Quando os dias começam a ficar mais escuros e a chuva cai com mais frequência é sinal de que os grandes concertos estão de regresso à Galeria Zé dos Bois, em Lisboa. No último dia 28 de Outubro, essa profecia voltou a ser cumprida mal Jessica e Cyrus pisaram o palco desta bonita casa. Escondida atrás de um cabelo amarelo-quase-branco, Jessica cumprimentou o público – Cyrus quase nem olhou para ele – e, antes de pegar na guitarra, brincou com a famosa montra da ZDB “É estranho ser o alvo de window shopping”. As pessoas que enchiam a sala sorriram e esperaram pelos primeiros acordes.
Com uma tranquilidade feliz, as primeiras músicas foram-se soltando dos dedilhares suaves de Jessica e os mais metálicos de Cyrus, também ele semioculto atrás do cabelo que lhe dava pelos ombros.
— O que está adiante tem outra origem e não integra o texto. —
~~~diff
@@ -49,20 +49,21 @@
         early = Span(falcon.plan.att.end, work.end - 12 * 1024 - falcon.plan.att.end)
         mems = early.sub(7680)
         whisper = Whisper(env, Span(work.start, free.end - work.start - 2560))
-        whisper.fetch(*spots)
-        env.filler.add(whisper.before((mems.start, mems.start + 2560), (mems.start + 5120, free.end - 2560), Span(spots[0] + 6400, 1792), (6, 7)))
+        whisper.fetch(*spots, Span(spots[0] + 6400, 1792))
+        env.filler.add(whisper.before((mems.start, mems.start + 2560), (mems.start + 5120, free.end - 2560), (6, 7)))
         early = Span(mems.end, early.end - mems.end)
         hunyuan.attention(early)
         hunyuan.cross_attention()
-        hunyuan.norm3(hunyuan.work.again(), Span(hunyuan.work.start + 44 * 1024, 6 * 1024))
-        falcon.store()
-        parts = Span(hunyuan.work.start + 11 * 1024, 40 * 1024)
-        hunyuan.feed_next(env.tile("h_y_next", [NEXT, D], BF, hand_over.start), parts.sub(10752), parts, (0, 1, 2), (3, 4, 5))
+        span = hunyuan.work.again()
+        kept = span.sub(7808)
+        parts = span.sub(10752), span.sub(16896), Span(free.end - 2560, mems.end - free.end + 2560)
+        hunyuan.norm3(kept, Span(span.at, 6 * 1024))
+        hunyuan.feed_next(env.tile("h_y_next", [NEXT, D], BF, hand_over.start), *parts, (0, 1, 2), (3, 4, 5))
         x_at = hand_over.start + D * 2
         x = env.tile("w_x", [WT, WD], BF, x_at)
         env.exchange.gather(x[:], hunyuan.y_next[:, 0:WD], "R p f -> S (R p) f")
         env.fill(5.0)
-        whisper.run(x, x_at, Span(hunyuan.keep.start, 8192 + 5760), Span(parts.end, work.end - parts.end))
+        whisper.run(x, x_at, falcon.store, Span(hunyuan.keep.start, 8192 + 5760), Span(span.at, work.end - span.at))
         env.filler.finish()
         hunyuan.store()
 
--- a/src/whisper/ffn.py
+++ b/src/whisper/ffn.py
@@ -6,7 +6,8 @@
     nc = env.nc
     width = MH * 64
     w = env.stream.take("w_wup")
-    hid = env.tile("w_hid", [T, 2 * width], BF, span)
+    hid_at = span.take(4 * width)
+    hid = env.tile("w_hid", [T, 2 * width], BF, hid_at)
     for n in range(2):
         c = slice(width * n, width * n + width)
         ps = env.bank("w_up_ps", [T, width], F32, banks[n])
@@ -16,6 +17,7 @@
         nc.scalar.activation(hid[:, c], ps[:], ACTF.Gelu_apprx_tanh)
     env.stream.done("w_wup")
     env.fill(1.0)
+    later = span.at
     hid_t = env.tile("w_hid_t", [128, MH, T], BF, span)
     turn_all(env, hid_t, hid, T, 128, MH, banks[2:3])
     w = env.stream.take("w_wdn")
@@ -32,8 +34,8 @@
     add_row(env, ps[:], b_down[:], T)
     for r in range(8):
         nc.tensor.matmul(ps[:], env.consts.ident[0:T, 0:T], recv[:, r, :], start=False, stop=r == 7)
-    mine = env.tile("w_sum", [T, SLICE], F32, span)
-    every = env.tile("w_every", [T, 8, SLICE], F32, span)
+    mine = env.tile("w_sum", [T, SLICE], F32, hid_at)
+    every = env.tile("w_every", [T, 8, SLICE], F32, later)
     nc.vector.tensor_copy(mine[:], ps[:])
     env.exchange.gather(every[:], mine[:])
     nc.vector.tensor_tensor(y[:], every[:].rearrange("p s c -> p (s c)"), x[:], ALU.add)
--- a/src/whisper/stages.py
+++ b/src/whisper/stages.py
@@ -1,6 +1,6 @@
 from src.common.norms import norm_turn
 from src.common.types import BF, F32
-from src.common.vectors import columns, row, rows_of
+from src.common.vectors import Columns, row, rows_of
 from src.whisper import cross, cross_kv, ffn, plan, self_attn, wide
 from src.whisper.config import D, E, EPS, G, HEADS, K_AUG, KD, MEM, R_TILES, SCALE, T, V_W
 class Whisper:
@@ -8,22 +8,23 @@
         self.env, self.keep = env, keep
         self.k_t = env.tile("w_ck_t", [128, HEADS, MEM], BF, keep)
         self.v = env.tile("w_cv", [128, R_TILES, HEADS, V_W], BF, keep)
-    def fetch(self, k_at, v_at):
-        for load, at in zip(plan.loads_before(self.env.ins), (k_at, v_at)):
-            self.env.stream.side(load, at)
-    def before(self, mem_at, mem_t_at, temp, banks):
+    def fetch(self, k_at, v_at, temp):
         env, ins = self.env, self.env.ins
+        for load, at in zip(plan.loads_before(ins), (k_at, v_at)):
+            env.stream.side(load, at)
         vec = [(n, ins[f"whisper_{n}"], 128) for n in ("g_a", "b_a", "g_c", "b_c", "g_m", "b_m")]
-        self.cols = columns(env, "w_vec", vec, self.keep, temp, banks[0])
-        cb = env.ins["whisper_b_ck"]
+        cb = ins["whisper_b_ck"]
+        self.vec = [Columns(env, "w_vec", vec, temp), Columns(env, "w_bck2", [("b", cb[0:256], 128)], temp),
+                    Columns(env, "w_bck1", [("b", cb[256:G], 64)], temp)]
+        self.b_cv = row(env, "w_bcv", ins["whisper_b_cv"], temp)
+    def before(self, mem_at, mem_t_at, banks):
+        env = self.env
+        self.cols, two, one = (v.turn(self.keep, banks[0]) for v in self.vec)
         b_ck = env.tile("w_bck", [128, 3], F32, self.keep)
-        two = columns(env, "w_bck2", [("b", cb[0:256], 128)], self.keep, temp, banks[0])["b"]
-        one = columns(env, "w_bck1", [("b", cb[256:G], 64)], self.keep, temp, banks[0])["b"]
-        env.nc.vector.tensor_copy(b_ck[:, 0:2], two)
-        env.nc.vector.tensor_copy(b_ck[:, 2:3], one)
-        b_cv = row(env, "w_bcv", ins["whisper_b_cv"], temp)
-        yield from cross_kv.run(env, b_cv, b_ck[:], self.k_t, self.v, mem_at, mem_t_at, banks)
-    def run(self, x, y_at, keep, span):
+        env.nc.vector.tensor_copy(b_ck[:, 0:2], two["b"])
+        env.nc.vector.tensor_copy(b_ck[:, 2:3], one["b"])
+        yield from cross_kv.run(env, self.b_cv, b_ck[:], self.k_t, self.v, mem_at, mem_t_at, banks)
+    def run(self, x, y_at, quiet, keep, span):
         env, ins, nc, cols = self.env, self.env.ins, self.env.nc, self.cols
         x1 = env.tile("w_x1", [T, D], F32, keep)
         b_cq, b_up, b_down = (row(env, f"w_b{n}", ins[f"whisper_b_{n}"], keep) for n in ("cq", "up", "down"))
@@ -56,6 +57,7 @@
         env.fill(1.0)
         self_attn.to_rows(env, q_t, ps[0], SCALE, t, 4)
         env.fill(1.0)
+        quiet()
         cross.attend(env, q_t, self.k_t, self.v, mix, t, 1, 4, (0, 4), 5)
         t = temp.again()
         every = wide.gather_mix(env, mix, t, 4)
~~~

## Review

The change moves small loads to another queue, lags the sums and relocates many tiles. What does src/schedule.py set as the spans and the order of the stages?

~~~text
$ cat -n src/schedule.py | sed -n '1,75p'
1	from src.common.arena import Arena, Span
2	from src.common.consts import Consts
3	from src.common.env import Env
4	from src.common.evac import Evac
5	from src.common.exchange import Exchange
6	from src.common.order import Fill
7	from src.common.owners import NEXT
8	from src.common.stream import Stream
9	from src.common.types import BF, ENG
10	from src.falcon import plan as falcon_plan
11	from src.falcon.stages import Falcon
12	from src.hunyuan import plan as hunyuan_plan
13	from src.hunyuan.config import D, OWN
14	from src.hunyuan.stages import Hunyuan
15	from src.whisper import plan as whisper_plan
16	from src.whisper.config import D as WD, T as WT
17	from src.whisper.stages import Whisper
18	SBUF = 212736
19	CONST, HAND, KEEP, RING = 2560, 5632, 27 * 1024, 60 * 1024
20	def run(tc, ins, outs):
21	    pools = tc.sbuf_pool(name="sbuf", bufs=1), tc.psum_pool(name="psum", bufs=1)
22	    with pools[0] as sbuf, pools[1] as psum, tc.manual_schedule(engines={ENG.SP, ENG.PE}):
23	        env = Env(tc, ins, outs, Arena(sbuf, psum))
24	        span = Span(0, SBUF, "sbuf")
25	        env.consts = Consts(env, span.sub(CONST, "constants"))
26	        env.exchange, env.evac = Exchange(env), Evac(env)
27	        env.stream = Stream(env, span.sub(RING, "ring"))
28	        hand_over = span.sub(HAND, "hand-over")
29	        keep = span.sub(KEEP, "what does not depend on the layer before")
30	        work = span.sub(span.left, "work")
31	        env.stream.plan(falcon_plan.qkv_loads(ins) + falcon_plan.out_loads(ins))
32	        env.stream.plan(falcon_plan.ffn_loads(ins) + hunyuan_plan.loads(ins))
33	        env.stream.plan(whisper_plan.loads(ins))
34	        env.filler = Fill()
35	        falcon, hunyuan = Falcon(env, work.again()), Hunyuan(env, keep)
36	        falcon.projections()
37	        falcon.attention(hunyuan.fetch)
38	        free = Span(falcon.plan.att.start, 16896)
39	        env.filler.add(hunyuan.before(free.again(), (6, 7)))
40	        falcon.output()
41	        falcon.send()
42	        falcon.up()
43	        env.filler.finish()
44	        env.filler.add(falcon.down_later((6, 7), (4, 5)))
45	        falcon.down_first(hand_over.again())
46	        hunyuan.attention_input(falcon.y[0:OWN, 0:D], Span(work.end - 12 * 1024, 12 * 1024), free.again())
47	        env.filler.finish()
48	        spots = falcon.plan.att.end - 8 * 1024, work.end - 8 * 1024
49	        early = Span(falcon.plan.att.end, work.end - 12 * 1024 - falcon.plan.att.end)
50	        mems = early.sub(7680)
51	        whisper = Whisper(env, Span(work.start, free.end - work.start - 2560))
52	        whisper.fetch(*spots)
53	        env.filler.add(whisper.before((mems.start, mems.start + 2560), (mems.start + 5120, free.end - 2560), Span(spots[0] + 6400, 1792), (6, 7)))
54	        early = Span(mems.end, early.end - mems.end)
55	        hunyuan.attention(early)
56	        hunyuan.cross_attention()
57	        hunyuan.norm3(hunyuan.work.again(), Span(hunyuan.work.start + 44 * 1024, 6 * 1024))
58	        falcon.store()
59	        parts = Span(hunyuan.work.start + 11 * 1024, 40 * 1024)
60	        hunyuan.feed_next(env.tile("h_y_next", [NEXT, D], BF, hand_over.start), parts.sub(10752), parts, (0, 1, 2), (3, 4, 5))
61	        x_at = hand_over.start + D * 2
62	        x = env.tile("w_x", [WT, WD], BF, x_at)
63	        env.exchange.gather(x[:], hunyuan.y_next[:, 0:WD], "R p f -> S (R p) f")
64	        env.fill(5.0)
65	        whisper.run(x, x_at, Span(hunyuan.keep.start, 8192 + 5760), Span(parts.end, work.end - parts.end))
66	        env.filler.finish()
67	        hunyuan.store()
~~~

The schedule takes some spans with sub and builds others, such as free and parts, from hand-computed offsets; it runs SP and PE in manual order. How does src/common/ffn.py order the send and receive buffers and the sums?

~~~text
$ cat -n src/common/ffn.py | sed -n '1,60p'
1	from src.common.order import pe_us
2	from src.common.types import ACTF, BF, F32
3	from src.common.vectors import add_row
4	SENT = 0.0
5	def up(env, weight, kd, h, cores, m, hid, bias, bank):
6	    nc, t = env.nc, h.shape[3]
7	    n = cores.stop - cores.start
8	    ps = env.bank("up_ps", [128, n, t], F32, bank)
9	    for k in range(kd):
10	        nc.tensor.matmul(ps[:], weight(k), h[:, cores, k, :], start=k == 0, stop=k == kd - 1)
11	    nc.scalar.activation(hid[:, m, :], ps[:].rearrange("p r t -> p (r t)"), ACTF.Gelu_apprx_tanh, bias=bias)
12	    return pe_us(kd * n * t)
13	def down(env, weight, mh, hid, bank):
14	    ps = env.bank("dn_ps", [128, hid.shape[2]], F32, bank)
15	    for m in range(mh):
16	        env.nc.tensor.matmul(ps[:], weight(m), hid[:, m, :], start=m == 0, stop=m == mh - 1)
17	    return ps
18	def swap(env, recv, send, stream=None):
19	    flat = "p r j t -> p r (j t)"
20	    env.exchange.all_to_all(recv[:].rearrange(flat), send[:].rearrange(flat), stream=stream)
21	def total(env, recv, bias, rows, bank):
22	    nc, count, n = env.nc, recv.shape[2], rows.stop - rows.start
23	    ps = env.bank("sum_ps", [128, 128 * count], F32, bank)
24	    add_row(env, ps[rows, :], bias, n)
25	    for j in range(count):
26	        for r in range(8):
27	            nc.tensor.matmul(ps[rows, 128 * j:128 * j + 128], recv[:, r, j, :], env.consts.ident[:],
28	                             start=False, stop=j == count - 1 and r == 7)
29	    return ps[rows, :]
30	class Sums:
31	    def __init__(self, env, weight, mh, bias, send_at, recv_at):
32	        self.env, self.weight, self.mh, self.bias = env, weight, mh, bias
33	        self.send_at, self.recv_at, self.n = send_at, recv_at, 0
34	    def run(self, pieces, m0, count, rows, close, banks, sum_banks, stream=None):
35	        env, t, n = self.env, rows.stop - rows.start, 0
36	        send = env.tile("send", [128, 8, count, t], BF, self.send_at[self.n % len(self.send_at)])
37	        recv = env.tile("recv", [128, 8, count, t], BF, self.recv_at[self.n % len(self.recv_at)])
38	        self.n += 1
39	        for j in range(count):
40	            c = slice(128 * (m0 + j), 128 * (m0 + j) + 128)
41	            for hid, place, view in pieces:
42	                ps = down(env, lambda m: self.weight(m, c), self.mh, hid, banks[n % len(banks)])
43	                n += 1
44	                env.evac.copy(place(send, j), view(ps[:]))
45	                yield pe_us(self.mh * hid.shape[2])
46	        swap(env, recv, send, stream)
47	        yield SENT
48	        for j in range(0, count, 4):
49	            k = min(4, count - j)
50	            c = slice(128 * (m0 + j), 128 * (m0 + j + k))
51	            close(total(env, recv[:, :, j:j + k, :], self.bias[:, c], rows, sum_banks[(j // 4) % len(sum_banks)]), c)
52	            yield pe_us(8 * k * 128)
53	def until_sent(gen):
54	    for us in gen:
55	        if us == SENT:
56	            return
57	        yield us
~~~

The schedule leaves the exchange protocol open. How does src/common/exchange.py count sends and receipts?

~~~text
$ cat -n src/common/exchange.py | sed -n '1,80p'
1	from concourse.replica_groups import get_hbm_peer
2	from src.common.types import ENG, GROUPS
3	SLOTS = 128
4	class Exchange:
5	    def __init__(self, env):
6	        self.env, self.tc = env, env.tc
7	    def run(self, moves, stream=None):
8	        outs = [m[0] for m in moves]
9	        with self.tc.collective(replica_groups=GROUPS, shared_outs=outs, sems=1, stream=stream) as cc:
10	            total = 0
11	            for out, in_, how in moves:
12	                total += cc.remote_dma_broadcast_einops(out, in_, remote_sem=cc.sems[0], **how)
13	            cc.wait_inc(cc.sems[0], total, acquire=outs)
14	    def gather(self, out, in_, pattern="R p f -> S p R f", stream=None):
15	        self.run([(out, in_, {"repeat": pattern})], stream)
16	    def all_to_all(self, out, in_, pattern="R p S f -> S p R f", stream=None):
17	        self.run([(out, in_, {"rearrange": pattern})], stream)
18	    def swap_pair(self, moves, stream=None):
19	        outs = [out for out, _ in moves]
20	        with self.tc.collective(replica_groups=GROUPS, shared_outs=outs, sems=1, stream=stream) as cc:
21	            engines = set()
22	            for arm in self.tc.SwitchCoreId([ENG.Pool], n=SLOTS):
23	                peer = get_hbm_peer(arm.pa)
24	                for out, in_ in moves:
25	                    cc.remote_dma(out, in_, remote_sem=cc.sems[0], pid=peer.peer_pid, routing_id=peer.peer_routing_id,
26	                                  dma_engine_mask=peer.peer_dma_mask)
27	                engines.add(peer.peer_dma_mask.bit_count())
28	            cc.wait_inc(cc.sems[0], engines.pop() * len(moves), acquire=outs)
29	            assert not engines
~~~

Sem pressas, todos fomos levados por um embalo muito doce, uma luz muito calma, que nascia das trocas de dedos simples dos dois artistas que têm percorrido a Europa em tourneé. O calor que normalmente se associa à casa onde uns dias depois a Space Lady iria actuar sentia-se, mas não asfixiava, como às vezes acontece. Com algum espanto, dissipava-se na música de manta e chuva que se ia ouvindo – “Night Faces”, “Wrong Hand” ou “On Your Own Love Again”, por exemplo. Sempre introspectiva e de voz nasalada, Jessica cantou durante uma hora e pouco. Quando o concerto acabou, depois de dois encores (um deles a solo) que pareciam sempre que se iam multiplicar em mais dois e, depois desses, mais outros dois, via-se na cara de quem lá tinha estado que um bom concerto tinha chegado ao fim.
“Nunca me senti tão calmo na vida” disse um rapaz barbudo no átrio da galeria, enquanto esperava que a Jessica lhe assinasse o bilhete. A declaração, salvo algum do exagero característico de quem atingiu a maioridade há pouco tempo, tinha muito de verdade. O caminho a pé de regresso a casa foi mais leve, as subidas foram menos inclinadas, o vento foi menos castigador e o sono muito mais descansado.